Namun, sistem tersebut telah dihapuskan karena Israel telah membalikkan kebijakan sebelumnya yang menawarkan insentif ekonomi untuk stabilitas dan malah melakukan serangan gabungan baik udara maupun darat untuk memberantas gerakan militan Hamas yang menguasai Gaza.
“Israel memutuskan semua kontak dengan Gaza. Tidak akan ada lagi pekerja Palestina dari Gaza,” kata kantor Perdana Menteri Benjamin Netanyahu dalam sebuah pernyataan. “Para pekerja dari Gaza yang berada di Israel pada hari pecahnya perang akan dikembalikan ke Gaza.”
Israel sejak itu membom wilayah pesisir Palestina tanpa henti dan melancarkan serangan darat, menewaskan lebih dari 9.200 warga Palestina, hampir setengah dari mereka adalah anak-anak, menurut otoritas kesehatan Gaza. Para pejabat PBB mengatakan lebih dari 1,4 juta penduduk Gaza atau sekitar 2,3 juta jiwa telah mengungsi.
Tidak jelas berapa banyak warga Gaza yang berada di Israel pada 7 Oktober, ketika orang-orang bersenjata Hamas menerobos pagar perbatasan dan mengamuk di wilayah selatan, menewaskan 1.400 orang dan menawan 240 orang di Gaza.
Namun, seorang pejabat senior Otoritas Palestina mengatakan 4.950 warga Gaza telah melarikan diri ke Tepi Barat dari Israel dan sekitar 5.000 orang diyakini telah ditahan oleh Israel.
“Tidak ada yang tahu apa yang terjadi,” kata Ghazal Ghazal, 50, yang bekerja di pabrik permen di Tel Aviv sebelum melarikan diri ke Tepi Barat bulan lalu, setelah mendengar dari rekannya bahwa pihak berwenang Israel sedang melakukan penangkapan.
Warga Palestina memiliki pemerintahan sendiri yang terbatas di wilayah tempat mereka tinggal di Tepi Barat, yang berada di bawah pendudukan militer Israel.
Bagi mereka yang masih tinggal di Tepi Barat, koneksi internet dan telepon yang tidak merata menyebabkan berita dari dalam negeri tersebar secara sporadis seiring dengan terus berlanjutnya pemboman Israel.
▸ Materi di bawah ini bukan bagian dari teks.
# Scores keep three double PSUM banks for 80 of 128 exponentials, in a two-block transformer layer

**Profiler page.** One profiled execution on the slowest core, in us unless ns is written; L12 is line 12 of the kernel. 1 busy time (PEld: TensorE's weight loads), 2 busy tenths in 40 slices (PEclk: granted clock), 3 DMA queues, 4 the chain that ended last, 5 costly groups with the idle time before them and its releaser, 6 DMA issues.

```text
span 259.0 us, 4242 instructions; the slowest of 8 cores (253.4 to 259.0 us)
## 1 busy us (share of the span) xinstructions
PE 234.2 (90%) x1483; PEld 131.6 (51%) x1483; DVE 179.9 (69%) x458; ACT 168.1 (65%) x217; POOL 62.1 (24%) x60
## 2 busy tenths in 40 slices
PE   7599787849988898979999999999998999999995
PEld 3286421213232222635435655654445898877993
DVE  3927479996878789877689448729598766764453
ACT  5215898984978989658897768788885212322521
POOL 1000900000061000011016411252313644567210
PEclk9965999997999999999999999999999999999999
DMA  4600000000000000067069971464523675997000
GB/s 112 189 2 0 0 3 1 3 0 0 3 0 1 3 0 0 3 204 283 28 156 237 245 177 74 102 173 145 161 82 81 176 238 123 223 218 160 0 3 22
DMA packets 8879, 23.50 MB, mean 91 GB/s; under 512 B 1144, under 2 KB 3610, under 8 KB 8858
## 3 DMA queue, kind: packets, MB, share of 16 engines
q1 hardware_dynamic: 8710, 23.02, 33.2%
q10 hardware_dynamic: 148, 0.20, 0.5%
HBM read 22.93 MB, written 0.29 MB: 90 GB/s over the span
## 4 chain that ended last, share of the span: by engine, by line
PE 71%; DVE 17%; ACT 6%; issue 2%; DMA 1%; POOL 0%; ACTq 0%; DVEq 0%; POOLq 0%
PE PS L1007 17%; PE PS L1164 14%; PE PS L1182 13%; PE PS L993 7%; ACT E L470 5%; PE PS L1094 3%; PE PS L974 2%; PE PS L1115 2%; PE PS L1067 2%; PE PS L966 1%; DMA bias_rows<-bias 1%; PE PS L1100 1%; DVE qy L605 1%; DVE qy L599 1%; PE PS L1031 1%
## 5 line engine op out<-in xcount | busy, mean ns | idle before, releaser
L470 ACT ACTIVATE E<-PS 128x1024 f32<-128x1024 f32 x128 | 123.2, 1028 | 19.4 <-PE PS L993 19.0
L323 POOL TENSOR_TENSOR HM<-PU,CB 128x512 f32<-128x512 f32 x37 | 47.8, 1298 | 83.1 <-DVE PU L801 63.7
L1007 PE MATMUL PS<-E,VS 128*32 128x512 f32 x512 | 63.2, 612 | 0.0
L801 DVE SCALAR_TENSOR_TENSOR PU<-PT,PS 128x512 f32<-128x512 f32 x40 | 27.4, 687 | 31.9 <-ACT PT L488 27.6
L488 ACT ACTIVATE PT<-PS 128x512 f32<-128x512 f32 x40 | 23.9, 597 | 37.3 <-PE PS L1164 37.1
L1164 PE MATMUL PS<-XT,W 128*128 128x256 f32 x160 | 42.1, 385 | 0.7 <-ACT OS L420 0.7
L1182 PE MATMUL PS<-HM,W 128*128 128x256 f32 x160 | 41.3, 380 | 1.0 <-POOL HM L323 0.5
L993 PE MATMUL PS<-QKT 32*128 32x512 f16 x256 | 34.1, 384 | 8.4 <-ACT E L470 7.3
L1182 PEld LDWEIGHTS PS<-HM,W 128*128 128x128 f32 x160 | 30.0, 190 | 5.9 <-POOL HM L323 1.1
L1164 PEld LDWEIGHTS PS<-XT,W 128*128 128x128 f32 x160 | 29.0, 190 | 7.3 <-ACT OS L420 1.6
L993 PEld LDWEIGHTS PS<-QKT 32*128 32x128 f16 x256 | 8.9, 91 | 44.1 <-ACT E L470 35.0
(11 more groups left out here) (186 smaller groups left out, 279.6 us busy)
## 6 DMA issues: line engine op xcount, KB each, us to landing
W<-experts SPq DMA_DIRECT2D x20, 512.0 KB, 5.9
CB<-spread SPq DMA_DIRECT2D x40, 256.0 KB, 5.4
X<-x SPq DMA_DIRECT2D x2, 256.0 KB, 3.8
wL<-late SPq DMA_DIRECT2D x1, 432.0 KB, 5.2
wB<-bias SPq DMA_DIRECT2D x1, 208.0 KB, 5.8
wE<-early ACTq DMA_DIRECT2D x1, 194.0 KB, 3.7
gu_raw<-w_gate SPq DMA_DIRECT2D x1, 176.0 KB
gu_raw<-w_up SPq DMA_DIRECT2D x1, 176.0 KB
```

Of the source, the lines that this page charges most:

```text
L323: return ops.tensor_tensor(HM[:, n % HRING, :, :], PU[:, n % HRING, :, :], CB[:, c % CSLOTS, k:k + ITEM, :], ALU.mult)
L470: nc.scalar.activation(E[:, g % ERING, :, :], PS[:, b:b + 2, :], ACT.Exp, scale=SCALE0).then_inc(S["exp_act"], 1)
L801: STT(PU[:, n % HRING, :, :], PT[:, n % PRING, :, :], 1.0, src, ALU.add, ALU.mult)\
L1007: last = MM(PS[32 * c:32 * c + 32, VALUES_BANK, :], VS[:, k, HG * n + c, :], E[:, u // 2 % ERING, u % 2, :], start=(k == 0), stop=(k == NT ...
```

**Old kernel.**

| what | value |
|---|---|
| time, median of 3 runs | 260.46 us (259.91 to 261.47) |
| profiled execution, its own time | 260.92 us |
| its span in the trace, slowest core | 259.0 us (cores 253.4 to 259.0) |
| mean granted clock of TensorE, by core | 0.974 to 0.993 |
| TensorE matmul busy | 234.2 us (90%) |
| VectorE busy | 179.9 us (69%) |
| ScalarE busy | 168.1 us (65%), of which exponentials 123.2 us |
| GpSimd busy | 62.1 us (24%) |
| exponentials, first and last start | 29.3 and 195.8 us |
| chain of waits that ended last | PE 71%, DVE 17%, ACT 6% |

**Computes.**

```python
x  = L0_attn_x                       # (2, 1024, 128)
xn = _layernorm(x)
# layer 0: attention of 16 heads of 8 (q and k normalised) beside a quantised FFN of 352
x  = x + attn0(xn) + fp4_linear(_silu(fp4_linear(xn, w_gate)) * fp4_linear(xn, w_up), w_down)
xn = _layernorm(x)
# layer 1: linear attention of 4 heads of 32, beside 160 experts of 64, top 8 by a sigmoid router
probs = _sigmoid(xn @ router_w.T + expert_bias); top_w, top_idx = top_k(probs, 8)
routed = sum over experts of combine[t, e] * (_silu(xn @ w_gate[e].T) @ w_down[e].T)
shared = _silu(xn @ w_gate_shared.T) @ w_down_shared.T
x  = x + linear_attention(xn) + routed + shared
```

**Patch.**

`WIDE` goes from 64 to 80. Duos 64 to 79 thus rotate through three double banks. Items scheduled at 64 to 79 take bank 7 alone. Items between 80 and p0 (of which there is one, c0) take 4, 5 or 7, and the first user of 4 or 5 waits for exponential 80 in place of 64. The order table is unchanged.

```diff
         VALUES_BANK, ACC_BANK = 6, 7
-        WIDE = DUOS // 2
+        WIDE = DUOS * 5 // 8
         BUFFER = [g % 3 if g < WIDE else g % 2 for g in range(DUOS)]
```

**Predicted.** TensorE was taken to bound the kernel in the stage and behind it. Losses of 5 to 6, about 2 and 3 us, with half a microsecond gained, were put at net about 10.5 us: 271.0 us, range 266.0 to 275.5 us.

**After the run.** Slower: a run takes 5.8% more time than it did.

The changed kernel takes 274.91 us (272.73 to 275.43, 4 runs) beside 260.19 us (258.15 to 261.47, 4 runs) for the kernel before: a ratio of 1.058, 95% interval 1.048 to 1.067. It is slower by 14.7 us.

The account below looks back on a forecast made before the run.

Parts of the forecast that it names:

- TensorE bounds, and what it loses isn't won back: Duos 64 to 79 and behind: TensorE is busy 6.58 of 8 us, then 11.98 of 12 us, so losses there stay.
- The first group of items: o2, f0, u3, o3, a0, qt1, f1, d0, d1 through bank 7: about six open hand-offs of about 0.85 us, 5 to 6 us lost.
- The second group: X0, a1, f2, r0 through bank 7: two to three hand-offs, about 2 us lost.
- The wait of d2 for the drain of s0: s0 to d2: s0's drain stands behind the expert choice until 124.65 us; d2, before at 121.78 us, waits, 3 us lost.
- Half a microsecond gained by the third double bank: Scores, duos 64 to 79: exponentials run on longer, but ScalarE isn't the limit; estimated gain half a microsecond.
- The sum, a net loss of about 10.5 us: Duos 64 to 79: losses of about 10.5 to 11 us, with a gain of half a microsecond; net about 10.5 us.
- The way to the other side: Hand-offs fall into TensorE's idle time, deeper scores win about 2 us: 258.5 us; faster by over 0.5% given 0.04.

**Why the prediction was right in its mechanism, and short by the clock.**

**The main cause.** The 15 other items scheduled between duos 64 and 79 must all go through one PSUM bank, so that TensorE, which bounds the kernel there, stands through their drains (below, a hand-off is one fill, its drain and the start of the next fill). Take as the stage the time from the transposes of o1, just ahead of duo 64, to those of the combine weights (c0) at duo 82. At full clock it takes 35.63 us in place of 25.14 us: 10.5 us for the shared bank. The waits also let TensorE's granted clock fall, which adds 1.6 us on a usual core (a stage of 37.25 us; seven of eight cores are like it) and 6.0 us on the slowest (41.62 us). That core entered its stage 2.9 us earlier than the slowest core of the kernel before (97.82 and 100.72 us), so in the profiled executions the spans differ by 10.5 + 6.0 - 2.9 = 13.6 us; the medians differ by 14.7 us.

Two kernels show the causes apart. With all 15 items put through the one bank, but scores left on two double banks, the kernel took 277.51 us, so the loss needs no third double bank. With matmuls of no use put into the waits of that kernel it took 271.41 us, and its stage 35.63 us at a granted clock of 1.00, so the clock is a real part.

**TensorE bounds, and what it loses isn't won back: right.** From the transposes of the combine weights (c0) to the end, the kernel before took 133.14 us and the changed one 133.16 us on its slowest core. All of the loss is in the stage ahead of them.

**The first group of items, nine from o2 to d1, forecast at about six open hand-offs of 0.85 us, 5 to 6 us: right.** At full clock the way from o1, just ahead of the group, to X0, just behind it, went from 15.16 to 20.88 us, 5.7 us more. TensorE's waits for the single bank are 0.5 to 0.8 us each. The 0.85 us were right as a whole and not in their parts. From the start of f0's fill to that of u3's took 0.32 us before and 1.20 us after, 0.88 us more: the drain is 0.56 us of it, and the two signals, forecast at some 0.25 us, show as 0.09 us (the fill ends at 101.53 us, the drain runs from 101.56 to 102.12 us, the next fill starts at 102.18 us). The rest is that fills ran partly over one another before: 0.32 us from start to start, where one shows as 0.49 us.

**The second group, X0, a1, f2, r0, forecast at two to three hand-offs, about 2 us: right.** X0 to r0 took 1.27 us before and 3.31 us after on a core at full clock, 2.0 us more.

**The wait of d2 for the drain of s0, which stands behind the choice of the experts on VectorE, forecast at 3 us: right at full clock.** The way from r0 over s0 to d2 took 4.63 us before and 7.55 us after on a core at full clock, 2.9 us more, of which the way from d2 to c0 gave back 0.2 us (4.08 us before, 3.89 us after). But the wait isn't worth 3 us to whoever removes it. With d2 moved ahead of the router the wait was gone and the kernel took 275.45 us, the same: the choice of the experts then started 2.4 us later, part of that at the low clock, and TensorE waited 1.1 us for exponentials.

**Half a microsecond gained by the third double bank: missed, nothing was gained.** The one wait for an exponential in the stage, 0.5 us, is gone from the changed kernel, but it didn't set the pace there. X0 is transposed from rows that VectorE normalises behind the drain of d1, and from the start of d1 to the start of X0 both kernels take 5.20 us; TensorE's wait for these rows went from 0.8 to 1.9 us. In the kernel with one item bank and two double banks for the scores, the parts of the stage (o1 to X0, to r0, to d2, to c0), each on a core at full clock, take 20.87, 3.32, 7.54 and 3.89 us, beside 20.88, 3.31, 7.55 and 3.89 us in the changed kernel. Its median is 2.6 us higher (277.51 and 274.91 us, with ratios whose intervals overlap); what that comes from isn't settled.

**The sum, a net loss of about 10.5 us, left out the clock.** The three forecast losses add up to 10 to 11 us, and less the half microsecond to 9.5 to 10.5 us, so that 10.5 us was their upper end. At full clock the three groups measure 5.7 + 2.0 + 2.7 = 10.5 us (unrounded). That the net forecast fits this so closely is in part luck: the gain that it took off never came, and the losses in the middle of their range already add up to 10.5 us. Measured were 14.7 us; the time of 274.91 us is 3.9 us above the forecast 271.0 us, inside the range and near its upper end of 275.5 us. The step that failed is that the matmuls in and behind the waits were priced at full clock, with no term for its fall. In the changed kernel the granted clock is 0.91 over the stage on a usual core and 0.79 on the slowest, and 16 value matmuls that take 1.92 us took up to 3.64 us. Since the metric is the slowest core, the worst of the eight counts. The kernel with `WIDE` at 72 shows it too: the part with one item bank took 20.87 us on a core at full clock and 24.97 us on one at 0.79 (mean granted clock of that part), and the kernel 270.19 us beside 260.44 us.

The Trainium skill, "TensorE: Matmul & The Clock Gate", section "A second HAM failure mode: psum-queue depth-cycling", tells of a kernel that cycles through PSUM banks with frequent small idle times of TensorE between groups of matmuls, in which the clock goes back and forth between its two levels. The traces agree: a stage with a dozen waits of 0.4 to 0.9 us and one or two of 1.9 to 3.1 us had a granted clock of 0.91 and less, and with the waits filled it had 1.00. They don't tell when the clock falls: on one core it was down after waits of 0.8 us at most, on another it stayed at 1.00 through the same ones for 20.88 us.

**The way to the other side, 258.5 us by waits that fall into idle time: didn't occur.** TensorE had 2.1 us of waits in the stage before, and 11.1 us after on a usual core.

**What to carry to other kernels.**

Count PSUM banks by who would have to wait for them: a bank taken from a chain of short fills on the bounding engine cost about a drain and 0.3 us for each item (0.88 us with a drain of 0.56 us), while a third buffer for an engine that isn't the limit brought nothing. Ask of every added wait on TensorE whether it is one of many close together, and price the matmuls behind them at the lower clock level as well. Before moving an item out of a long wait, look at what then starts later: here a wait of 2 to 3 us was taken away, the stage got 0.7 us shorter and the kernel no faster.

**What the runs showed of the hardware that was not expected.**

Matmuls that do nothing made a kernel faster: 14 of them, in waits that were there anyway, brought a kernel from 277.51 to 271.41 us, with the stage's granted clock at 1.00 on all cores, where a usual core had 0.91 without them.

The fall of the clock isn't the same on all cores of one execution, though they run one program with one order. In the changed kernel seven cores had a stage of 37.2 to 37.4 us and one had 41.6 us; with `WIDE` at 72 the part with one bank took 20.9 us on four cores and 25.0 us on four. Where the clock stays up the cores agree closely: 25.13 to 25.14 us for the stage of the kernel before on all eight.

Nidal Abu Jidian, ayah tiga anak yang pernah bekerja sebagai pembuat jalan di Israel sebelum mencari perlindungan di pusat komunitas di kota Ramallah, Tepi Barat, mengatakan dia mengikuti berita di teleponnya untuk mencoba mengetahui kondisi keluarganya.
"Saya sedang menelepon paman saya. Dia ditembaki ketika saya sedang berbicara dengannya. Saya sedang memeriksa dia dan anak-anak saya dan dia terbunuh. Saya mendengar serangan itu. Telepon mati."